她没有擡头,只是将头埋得更低,将身体缩得更紧,试图掩盖自己的颤抖。

裴玄机走进屋内,手里捧着一大捆干燥的柴火,还有一些,刚摘来的野果。

他将东西放下,目光,习惯性地,扫向屋内的角落。

当他看到那个,缩成一团,像只受惊的小兽般的影子时,他的脚步,顿住了。

他看到了她在发抖。

哪怕在黑暗中,他也看得清清楚楚。

那细微的,无法抑制的颤抖。

那是恐惧到了极致,才会有的反应。

裴玄机的心,像是被一根针,狠狠地,刺了一下。

他忘了。

他忘了她怕黑。

忘了那个,曾经需要他点灯陪伴的小师妹,至今仍然害怕黑暗。

愧疚,像潮水一样,将他淹没。

他没有说话,没有询问,也没有走过去揭穿她的伪装。

他只是默默地,点燃了手中的火折子。

微弱的火光,跳跃起来,瞬间驱散了周围的阴冷与黑暗。

温暖的光晕,慢慢地,向叶半夏所在的位置,蔓延开来。

裴玄机蹲下身,开始熟练地,搭建火堆。

他的动作,很轻,很慢,生怕发出太大的声响,惊扰到她。

当第一簇火苗,在干柴上燃烧起来时,橘红色的暖光,终于,照亮了叶半夏苍白的脸颊。

她依然缩在角落,没有动,只是那紧闭的双眼,微微睁开了一条缝,贪婪地,注视着那团温暖的火焰。

裴玄机将烤热的野果,递到她面前。

「吃点东西吧,暖和一下。
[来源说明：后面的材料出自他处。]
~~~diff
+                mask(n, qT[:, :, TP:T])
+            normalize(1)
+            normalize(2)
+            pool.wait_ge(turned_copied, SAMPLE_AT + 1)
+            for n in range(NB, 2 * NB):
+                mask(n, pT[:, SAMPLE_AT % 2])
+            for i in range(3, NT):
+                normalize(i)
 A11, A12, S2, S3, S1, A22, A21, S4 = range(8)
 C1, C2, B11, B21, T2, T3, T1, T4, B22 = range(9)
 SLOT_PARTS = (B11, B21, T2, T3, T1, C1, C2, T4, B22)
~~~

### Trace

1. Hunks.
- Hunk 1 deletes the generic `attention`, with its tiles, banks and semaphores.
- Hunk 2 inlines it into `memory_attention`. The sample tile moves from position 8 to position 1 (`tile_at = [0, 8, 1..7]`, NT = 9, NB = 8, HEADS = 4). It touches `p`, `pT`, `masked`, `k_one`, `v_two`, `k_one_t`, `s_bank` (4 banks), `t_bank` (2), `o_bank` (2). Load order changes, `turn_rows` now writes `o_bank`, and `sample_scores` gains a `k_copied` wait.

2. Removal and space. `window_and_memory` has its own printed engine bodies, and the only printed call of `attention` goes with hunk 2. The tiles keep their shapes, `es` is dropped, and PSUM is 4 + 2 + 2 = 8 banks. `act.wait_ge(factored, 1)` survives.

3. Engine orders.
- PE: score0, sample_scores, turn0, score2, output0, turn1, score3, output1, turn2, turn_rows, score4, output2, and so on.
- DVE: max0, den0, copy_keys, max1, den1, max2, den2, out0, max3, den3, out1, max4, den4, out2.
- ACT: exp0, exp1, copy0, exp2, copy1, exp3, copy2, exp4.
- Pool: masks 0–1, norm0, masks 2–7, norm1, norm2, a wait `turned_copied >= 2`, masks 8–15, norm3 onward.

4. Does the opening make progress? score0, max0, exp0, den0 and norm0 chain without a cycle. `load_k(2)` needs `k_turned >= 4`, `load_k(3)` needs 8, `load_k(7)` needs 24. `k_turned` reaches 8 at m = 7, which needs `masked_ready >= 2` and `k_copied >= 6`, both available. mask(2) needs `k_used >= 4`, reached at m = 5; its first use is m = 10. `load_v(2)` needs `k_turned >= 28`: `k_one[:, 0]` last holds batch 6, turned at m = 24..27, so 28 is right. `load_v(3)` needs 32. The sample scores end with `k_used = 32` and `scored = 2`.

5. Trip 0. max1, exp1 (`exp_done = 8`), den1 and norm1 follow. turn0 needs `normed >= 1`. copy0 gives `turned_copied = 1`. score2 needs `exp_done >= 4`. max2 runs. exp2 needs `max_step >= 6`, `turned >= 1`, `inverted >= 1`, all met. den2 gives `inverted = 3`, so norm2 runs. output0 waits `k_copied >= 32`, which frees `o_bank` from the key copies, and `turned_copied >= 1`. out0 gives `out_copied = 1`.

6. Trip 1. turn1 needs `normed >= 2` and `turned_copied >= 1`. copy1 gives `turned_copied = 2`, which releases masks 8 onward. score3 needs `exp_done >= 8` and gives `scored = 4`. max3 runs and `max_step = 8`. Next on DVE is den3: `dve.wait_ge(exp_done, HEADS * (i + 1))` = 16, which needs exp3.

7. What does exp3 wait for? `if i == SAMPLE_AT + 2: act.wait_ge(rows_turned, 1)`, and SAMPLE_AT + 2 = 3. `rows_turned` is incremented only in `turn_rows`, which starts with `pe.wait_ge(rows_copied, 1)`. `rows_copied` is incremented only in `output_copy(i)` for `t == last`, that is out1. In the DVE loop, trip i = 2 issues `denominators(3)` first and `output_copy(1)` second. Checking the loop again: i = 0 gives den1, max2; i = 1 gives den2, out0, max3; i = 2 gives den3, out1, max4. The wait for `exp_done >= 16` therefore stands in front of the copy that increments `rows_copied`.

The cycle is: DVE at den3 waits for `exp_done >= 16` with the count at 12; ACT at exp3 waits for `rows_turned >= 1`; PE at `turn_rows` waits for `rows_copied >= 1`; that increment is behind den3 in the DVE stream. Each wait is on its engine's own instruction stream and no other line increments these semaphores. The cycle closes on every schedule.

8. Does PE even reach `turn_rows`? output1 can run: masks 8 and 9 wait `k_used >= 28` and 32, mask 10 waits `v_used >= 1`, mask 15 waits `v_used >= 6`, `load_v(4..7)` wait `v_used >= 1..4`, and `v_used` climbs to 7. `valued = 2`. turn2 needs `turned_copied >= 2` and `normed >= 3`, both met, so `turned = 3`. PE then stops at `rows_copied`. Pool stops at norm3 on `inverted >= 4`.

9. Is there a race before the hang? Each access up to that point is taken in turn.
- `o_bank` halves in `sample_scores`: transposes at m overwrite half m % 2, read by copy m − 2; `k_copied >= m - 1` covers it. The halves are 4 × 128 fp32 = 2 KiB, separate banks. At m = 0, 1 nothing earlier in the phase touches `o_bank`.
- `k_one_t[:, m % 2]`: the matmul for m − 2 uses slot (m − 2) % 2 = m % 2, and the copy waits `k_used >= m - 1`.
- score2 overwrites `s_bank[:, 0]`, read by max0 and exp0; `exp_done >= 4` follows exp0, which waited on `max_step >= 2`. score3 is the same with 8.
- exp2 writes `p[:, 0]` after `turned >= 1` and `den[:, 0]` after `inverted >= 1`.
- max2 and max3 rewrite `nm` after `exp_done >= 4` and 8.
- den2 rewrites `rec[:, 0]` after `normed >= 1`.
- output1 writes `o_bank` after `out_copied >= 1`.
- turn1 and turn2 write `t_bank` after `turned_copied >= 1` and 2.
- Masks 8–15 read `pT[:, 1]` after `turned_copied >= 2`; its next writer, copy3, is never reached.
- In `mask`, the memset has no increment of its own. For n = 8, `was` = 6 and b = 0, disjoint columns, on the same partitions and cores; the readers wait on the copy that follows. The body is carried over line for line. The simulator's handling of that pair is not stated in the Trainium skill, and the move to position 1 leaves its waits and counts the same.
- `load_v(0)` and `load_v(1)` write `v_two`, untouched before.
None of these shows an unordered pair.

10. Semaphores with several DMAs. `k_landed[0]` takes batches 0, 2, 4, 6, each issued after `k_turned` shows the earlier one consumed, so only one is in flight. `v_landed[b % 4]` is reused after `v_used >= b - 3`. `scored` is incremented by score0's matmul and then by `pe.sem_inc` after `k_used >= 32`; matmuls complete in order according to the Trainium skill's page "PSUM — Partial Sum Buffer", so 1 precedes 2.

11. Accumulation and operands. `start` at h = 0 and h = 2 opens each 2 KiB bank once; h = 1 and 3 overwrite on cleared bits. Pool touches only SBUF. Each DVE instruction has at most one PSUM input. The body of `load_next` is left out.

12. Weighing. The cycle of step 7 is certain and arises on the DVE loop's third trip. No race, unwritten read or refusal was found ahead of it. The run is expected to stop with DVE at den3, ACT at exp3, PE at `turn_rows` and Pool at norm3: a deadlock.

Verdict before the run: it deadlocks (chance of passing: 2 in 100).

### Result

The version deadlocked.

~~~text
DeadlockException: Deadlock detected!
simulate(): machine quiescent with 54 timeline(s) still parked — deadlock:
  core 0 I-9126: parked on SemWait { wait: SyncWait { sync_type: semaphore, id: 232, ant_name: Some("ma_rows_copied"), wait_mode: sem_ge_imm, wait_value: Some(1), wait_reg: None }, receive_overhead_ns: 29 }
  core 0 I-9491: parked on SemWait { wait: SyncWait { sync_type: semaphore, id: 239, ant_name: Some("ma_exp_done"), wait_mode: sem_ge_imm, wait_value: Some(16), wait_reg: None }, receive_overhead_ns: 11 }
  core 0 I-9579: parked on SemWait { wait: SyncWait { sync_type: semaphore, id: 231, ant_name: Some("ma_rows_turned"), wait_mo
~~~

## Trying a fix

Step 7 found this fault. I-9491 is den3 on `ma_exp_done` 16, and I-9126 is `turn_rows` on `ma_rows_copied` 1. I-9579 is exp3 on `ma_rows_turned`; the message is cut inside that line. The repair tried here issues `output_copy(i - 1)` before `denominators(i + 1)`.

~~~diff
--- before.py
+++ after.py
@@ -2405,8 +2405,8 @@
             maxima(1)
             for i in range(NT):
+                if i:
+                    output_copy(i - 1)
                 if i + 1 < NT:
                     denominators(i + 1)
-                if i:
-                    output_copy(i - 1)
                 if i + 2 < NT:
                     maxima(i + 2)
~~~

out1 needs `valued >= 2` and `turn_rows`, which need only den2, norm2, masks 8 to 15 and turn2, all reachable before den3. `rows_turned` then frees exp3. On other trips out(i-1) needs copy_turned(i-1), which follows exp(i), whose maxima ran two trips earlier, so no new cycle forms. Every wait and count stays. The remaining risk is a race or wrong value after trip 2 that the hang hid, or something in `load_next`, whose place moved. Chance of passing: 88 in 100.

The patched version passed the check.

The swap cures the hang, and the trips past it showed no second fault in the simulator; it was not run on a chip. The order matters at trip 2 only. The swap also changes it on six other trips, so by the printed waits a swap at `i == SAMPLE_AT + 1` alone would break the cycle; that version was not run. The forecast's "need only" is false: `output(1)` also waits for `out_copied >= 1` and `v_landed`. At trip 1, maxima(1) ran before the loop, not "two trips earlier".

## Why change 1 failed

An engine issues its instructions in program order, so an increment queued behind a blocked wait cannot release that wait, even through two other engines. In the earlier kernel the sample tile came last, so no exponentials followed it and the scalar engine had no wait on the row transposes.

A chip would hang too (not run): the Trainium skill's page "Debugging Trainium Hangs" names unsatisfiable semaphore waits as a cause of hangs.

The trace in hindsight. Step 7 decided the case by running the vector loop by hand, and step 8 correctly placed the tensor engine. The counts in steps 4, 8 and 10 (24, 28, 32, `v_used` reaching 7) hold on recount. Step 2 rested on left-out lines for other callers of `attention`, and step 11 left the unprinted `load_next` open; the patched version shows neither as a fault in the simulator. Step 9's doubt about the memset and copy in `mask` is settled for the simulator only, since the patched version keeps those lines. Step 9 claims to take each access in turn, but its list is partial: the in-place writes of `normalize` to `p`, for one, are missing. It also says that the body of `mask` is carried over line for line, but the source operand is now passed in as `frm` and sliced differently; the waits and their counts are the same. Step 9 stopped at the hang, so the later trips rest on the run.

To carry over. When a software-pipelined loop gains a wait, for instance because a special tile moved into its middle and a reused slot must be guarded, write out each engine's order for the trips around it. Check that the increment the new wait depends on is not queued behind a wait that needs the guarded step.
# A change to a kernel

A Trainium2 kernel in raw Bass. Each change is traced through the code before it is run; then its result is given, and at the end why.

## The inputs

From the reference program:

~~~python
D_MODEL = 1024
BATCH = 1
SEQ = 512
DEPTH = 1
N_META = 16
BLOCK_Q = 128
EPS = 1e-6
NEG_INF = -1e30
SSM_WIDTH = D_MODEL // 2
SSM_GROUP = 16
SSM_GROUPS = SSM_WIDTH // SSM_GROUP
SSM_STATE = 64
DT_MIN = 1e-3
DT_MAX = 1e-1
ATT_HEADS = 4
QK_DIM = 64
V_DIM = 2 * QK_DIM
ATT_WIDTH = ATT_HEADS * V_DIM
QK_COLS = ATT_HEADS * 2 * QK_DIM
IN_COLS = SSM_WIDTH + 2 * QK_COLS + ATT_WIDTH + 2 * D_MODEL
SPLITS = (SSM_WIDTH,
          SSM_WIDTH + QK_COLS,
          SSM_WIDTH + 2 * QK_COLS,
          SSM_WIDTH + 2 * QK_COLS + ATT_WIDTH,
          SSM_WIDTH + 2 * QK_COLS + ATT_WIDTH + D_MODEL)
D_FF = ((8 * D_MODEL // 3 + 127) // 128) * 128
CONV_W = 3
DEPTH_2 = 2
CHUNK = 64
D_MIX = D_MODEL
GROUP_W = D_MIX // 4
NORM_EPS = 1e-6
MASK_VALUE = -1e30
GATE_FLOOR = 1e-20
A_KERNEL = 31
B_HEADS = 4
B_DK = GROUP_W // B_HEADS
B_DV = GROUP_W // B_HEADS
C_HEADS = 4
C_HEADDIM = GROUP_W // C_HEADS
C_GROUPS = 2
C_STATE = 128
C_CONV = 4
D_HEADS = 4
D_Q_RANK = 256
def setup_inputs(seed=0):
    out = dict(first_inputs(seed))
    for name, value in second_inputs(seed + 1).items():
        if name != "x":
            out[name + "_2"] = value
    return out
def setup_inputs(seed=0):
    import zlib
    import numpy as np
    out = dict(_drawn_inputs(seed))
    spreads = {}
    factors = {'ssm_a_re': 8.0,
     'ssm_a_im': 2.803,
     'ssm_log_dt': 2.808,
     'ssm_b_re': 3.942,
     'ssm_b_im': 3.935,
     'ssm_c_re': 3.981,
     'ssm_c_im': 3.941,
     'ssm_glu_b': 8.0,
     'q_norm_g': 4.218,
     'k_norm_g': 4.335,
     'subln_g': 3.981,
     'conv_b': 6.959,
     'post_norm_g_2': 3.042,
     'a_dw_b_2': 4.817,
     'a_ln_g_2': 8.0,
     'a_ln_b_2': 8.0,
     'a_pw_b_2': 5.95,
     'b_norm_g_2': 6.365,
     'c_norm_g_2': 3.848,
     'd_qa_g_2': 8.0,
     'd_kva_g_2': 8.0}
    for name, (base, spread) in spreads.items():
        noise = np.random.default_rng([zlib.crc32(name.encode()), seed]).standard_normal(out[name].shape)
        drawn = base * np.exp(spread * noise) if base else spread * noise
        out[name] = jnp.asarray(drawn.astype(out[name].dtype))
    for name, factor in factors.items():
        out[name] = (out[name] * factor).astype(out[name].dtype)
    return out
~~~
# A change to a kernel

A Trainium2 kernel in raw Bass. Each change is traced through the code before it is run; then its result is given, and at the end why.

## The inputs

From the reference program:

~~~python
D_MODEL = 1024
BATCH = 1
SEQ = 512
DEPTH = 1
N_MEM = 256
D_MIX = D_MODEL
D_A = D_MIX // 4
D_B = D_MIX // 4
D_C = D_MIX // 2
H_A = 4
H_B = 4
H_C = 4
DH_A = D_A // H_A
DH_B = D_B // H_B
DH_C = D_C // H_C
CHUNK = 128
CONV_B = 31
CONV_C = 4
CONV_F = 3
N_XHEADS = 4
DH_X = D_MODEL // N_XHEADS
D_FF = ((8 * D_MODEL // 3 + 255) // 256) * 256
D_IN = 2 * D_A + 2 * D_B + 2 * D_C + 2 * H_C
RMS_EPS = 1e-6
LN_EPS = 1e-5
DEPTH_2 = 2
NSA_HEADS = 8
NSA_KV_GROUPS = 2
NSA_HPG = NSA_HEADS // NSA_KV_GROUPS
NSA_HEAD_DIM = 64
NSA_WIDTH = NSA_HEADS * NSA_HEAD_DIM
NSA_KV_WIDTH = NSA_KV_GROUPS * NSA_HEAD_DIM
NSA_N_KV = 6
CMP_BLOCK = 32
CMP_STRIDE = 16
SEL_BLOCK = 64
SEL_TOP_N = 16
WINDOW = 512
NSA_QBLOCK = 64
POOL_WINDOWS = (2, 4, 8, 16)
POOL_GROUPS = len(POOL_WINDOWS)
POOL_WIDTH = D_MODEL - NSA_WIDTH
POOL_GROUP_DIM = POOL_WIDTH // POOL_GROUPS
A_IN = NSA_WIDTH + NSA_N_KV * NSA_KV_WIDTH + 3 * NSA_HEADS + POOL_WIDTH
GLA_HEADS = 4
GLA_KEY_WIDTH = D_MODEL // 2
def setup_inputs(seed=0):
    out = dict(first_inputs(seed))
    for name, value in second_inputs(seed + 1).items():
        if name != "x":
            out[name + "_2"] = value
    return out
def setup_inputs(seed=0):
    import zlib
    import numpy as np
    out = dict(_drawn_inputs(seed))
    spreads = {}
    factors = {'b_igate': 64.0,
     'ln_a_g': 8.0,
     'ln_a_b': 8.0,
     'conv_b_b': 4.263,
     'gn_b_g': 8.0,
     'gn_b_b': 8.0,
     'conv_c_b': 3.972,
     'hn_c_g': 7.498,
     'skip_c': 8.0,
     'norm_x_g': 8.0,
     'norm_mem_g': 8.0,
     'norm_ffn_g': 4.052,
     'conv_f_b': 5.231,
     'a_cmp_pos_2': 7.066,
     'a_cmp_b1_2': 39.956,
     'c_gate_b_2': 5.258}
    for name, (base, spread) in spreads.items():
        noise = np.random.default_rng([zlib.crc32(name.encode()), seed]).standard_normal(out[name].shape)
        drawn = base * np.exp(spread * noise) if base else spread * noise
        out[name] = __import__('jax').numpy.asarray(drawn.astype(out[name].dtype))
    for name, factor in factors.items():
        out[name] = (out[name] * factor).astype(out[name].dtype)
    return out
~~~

」

他的声音,很轻,很柔,像怕惊醒一个易碎的梦。

叶半夏迟疑了一下,缓缓地,伸出颤抖的手,接过了那个,还带着他手掌余温的野果。

指尖,无意间,触碰到了他的手指。

那一瞬间,一股暖流,顺着指尖,传遍了她的全身。

她擡起头,看向他。

裴玄机没有看她,只是专注地,拨弄着火堆,让火烧得更旺一些。

但他的耳朵,却竖得直直的,聆听着她的一切动静。

他知道她在怕。

但他不说破。

他用这种方式,守护着她,仅存的,那点可怜的自尊。

火光映在他的侧脸上,将他那张平凡的面具,也染上了一层,柔和的光晕。

叶半夏咬了一口野果,酸甜的汁水,在口中蔓延开来。

那股,从心底升起的恐惧,渐渐地,被这团火光,和他沉默的陪伴,驱散了。

她看着他,看着这团火,心里,涌起一股,说不清道不明的,酸涩与温暖。